After all, Schwartz was a big backer of Hillary Clinton's campaign, while Katie McGinty, former state environmental secretary, served in the Clinton White House as director of environmental policy. The other Democrats in the race are state Treasurer Rob McCord and York businessman Tom Wolf, a former state revenue secretary.

Even so, Clinton has figured in the campaigns of Schwartz and McGinty. Schwartz's first TV ad features an Oval Office photo of the former president in a 30-second message about her role in the Pennsylvania Children's Health Insurance Program, which became the model for a national version.

McGinty was endorsed by former Vice President Al Gore, for whom she worked when he was a Tennessee senator. She has received campaign contributions from a constellation of Clintonworld stars, including Mack McLarty, former White House chief of staff; Robert Rubin, former treasury secretary; Mike McCurry, former White House press secretary; Donna Shalala, who was the secretary of Health and Human Services; and Carol Browner, who headed the Environmental Protection Agency.

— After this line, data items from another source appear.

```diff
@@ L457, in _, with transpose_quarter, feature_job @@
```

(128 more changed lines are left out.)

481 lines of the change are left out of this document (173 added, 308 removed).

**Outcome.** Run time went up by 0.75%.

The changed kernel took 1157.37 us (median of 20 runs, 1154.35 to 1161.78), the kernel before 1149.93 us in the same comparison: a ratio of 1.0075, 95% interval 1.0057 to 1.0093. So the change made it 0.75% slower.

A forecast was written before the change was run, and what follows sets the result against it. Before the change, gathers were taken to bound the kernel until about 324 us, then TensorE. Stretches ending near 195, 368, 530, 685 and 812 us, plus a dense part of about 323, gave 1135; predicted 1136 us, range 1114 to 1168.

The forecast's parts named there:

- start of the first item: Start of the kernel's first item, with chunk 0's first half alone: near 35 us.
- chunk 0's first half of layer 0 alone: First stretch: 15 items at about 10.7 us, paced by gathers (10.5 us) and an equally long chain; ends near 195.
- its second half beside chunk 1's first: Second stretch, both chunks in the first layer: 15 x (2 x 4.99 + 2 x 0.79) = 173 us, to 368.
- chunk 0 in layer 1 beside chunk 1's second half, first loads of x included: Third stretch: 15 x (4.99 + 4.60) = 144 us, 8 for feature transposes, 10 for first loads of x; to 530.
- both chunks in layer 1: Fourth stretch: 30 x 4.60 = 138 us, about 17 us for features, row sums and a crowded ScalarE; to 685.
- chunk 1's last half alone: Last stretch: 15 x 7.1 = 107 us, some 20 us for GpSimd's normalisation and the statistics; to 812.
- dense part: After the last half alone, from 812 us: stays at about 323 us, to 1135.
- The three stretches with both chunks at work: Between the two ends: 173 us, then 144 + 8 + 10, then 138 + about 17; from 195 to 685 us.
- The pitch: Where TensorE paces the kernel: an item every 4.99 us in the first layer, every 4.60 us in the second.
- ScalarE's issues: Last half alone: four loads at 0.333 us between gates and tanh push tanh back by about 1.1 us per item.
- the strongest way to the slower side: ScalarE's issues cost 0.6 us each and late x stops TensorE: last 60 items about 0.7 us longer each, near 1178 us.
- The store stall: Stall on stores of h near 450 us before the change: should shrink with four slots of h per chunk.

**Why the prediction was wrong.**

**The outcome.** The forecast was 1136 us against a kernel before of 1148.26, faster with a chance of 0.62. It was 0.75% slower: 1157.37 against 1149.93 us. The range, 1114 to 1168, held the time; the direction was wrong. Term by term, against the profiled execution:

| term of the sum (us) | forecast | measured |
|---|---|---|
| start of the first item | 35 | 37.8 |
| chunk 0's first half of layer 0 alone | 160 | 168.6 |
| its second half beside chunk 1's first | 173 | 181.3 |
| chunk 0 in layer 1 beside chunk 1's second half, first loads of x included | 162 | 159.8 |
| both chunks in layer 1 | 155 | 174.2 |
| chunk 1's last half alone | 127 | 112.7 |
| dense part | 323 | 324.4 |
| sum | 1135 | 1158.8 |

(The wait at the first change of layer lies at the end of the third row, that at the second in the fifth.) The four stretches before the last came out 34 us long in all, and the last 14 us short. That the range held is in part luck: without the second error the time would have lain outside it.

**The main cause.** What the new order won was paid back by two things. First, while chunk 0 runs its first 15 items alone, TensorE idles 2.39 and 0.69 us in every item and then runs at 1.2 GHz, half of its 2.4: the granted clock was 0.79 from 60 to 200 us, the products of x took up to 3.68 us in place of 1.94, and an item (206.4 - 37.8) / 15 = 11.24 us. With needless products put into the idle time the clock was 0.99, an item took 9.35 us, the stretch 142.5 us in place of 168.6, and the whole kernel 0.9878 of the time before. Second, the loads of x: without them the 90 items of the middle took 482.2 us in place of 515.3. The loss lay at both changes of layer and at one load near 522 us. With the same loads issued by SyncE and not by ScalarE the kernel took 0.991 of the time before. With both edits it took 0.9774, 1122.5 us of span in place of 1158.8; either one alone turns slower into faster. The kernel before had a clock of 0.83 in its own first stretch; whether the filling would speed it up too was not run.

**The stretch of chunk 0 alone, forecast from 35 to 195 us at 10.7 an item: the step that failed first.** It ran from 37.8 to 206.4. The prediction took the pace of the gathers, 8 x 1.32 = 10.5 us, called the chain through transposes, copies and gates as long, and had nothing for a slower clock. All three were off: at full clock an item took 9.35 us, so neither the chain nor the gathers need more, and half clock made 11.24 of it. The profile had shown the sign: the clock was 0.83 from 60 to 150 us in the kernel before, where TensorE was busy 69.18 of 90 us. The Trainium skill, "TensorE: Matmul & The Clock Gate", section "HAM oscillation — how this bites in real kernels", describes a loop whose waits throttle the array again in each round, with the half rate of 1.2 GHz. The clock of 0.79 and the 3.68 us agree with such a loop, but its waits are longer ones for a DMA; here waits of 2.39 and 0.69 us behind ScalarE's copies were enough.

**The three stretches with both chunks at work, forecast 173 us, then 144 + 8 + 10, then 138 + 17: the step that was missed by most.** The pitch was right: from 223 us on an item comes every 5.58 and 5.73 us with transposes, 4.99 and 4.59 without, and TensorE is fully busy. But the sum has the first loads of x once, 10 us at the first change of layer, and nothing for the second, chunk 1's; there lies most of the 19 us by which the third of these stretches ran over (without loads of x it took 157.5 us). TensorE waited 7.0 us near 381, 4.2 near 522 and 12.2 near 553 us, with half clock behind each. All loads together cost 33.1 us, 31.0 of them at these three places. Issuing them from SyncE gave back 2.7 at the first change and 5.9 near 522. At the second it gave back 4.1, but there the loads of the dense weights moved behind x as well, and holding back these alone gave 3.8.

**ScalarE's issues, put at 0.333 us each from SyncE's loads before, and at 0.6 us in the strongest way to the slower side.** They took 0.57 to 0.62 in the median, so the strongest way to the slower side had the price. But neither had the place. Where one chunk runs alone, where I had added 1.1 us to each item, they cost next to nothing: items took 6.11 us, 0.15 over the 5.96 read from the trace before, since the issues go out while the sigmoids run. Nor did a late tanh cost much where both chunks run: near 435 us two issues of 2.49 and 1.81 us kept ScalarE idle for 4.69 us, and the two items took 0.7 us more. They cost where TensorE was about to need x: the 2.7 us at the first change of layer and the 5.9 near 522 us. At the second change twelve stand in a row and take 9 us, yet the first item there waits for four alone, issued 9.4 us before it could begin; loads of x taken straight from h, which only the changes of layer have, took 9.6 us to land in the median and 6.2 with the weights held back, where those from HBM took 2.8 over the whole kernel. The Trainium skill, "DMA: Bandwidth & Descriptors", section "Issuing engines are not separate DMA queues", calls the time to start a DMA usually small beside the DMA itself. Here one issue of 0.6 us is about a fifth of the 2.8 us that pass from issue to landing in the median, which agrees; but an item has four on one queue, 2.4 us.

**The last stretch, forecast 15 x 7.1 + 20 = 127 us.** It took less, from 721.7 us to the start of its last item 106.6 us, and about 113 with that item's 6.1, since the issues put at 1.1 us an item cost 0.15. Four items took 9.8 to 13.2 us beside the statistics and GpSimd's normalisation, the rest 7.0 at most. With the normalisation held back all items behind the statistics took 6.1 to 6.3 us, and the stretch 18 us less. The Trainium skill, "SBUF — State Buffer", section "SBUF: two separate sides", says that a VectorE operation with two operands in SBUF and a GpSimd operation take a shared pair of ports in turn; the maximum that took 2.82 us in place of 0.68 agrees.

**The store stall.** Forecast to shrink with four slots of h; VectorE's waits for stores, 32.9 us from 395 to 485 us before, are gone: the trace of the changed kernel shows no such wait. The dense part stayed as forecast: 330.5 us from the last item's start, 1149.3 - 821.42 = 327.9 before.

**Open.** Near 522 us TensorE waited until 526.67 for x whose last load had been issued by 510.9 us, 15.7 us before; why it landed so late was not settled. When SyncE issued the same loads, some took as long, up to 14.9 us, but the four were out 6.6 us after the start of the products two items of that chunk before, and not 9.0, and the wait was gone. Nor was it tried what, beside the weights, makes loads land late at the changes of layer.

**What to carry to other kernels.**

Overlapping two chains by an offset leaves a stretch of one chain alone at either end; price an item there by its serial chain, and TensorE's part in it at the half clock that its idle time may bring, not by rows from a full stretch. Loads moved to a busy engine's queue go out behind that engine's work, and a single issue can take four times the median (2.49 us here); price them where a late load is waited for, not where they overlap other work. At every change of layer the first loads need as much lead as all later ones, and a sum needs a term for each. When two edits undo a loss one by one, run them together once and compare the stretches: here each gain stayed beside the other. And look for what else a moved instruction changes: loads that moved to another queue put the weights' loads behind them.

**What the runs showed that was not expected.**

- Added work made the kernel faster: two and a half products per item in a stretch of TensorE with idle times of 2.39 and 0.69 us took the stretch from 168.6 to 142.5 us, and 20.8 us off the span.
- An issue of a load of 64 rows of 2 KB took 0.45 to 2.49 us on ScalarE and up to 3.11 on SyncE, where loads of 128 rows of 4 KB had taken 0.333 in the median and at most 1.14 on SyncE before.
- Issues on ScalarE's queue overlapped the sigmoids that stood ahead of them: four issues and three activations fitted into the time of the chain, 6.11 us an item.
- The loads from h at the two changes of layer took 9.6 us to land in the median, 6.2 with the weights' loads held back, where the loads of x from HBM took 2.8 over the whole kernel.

Bill Richardson, Clinton's U.N. ambassador and later secretary of energy, who went on to become governor of New Mexico, headlined a fund-raiser for McGinty last month.

Said Philadelphia lawyer Alan Kessler, a top fund-raiser for both Clintons, "there's nobody more loyal to their friends than the Clintons, and they have a special relationship with Pennsylvania."